Northeastern Section - 53rd Annual Meeting - 2018

Paper No. 7-2
Presentation Time: 8:00 AM-12:00 PM

KINEMATIC HISTORY OF THE CLARE MYLONITE IN THE NORTHWEST ADIRONDACKS: STRUCTURAL AND PETROGRAPHIC ANALYSIS


YAGER, Kristie, KETCHUM, Adam, BIER, Sara E., SHRADER, Christian and WILSON, Sam, Geology Department, State University of New York at Potsdam, 44 Pierrepont Avenue, Potsdam, NY 13676

Shear zones in the northwest Adirondacks remain enigmatic in terms of the kinematic history. Mylonites are ubiquitous throughout the northwest Adirondacks and much attention has been given to the Carthage Colton shear zone (CCsz) as the boundary between the Adirondack Highlands and the Adirondack Lowlands. Although there are many recent geochronology studies, there are few published structural studies with systematic strain analysis at the meso- and microscales.
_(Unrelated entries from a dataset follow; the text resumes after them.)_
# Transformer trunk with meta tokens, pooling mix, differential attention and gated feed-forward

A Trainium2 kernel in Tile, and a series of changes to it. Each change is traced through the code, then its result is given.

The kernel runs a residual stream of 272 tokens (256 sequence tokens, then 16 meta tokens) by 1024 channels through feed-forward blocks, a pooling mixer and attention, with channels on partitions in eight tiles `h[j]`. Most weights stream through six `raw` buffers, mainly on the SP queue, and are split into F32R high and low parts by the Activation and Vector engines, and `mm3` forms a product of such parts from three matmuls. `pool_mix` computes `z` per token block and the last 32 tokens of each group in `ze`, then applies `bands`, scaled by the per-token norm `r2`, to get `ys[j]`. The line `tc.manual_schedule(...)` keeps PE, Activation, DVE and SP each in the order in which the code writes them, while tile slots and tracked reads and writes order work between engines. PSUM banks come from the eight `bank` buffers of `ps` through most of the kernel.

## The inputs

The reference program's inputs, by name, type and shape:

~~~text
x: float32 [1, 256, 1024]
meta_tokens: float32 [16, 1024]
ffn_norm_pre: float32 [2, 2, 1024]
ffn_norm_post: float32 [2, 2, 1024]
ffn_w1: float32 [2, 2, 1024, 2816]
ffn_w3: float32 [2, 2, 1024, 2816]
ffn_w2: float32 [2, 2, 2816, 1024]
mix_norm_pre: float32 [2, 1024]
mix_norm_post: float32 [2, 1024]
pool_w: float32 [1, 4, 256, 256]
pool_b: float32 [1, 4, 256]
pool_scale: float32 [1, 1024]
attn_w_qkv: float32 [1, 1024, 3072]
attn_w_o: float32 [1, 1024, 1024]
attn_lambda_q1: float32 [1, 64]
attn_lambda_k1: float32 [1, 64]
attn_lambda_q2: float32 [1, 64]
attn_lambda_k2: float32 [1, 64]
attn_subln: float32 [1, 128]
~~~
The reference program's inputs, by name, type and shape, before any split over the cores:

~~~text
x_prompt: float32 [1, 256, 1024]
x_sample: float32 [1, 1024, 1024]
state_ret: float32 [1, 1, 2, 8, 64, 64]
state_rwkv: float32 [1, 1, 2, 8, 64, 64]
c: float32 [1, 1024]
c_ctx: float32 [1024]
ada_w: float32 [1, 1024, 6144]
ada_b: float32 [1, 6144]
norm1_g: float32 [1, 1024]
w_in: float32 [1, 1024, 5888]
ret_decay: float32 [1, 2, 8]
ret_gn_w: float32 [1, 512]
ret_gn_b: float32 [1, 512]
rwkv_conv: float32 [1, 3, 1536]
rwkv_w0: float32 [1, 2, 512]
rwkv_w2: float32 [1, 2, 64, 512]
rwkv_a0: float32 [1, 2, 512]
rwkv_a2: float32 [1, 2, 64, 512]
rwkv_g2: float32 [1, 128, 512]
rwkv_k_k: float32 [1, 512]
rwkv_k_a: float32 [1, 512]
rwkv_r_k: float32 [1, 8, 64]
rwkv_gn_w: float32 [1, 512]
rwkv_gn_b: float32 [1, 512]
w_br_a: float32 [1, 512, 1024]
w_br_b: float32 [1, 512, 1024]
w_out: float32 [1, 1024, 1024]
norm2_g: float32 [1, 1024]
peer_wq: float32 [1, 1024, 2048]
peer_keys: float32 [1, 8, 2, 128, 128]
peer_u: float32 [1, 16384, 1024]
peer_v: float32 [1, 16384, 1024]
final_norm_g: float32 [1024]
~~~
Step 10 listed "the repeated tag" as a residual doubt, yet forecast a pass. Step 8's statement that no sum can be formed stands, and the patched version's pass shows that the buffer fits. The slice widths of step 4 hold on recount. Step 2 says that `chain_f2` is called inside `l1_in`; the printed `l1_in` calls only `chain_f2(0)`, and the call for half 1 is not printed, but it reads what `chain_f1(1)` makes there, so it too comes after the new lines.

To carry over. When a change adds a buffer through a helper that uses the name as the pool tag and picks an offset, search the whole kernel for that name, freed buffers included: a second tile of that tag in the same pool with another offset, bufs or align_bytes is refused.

The Clare shear zone (Clare Fault) is mapped as a distinct structure in the Adirondack Highlands separate from the CCsz. The mylonite zone, well exposed at a road cut at Brouse’s corner, has been previously described as an extensional feature, and geochronology of an associated pegmatite has been dated at 1044 ± 7 Ma (Selleck et al., 2005). The 63-meter exposure is dominated by leucogranitic gneiss and includes a 2-meter zone of mylonite. The dominant foliation of the gneiss and the mylonite strikes roughly E-W and dips moderately to the N. Detailed field work and microstructural analyses of the Clare shear zone indicates a complicated kinematic history including a dominant strike-slip component in addition to the previously recognized sense of normal (top down to the NW) motion on the shear zone. A combination of analog (Bruntons and field books) and digital (iPads and iPhones) tools were used to conduct fieldwork. Data was compiled in the field using StraboSpot, a new structural geology application that enables a variety of data at multiple scales to be integrated into one project. Seven oriented samples were collected within and surrounding the mylonite and orthogonal sections were cut to enable quantification of strain in 3 dimensions.